Since only part of the records is wanted, repeat exactly the lines from the one containing "- A 12 KB load" through the last line, both included.

BEGIN Information shown

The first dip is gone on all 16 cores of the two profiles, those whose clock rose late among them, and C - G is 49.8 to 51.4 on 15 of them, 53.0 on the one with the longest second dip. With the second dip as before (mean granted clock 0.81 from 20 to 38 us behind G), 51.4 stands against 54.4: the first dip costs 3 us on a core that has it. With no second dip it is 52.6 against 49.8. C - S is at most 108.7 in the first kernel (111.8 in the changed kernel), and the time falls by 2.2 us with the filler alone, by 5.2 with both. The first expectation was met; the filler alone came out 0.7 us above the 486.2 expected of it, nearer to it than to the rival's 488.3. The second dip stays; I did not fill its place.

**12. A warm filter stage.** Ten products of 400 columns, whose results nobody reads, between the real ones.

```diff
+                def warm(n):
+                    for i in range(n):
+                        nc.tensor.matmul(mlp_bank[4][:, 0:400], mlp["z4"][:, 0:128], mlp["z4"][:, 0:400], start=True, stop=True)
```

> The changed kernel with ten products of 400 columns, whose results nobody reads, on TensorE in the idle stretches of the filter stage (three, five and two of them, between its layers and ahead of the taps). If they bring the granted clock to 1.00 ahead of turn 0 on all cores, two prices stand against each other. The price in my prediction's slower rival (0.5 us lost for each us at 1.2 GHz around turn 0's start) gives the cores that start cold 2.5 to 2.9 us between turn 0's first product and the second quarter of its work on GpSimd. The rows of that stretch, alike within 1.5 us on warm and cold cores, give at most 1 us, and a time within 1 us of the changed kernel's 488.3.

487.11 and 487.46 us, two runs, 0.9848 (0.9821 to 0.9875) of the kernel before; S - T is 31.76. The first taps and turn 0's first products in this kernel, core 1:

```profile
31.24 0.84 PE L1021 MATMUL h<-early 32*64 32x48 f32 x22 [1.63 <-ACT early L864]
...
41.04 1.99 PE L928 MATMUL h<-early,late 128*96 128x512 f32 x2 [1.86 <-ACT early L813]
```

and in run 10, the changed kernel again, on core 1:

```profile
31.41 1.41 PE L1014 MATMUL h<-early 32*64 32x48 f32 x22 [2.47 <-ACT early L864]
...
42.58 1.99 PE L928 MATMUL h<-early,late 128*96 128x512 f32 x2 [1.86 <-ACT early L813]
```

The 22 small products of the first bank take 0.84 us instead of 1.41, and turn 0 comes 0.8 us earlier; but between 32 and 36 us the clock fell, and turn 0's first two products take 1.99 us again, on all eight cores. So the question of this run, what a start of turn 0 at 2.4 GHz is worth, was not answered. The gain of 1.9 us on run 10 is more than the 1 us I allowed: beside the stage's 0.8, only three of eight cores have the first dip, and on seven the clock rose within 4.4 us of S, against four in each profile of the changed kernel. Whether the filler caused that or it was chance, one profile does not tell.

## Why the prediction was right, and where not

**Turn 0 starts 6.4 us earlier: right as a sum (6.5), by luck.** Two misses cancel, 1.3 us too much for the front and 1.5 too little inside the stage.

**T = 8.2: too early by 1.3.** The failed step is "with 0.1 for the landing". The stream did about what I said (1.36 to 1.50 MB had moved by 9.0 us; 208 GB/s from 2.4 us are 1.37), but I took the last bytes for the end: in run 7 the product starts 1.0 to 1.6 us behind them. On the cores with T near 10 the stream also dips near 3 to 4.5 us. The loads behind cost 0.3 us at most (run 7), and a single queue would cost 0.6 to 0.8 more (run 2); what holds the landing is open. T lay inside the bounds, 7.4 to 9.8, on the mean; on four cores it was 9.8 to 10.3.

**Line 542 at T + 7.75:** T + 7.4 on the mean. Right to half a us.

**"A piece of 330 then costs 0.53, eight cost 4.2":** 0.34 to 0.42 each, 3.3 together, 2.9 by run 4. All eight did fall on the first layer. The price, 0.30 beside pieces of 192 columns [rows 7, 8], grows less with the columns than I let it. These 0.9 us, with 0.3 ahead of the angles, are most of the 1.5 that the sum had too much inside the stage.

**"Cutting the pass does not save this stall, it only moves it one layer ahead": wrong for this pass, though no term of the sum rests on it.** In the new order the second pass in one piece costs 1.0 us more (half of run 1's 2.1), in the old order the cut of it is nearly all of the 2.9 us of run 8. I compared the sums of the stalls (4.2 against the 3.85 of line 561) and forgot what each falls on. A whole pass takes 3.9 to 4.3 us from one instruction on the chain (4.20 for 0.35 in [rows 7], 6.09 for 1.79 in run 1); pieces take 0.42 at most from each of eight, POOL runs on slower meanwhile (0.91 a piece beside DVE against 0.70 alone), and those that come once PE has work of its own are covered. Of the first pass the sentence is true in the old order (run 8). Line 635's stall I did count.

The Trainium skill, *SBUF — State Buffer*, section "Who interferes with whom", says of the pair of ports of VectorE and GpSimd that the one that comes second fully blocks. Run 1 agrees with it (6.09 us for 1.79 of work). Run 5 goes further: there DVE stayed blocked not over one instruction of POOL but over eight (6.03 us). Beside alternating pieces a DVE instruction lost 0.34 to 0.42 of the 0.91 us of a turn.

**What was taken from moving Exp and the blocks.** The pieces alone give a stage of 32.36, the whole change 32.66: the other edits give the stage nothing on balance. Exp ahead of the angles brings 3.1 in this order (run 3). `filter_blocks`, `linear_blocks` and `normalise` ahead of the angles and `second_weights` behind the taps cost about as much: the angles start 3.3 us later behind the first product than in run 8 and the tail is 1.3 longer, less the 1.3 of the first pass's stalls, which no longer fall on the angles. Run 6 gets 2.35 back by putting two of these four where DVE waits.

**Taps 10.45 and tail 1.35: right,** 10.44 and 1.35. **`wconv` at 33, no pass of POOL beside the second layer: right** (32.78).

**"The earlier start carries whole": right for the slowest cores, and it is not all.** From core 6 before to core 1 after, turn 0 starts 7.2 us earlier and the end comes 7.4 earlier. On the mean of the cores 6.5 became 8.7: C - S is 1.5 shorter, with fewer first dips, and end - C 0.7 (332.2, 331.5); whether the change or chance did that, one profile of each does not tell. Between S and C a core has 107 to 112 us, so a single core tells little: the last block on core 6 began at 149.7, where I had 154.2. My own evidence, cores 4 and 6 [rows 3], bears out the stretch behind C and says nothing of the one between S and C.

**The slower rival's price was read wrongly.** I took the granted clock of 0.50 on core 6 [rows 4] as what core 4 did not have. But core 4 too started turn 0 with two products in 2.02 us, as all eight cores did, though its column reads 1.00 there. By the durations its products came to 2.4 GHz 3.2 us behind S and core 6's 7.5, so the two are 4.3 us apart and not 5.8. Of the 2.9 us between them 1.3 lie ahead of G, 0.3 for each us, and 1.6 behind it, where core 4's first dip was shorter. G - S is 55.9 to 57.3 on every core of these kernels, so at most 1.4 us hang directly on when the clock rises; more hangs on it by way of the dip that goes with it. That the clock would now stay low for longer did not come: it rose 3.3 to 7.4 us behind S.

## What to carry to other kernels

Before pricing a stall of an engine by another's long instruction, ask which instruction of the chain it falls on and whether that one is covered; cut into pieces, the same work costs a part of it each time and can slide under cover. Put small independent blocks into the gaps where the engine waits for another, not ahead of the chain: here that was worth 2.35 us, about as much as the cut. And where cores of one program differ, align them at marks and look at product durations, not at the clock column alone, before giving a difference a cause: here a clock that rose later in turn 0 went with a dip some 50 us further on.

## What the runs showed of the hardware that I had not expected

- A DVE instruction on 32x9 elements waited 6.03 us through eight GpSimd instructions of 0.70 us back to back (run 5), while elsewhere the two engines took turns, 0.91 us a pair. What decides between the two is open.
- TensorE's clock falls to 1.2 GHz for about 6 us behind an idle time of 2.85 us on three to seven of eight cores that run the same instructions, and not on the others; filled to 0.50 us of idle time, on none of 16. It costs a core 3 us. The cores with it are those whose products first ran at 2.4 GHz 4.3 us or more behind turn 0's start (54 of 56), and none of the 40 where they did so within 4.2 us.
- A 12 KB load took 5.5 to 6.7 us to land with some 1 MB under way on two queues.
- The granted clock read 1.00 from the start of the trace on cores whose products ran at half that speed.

END Information shown

# Answer for this exercise:
- A 12 KB load took 5.5 to 6.7 us to land with some 1 MB under way on two queues.
- The granted clock read 1.00 from the start of the trace on cores whose products ran at half that speed.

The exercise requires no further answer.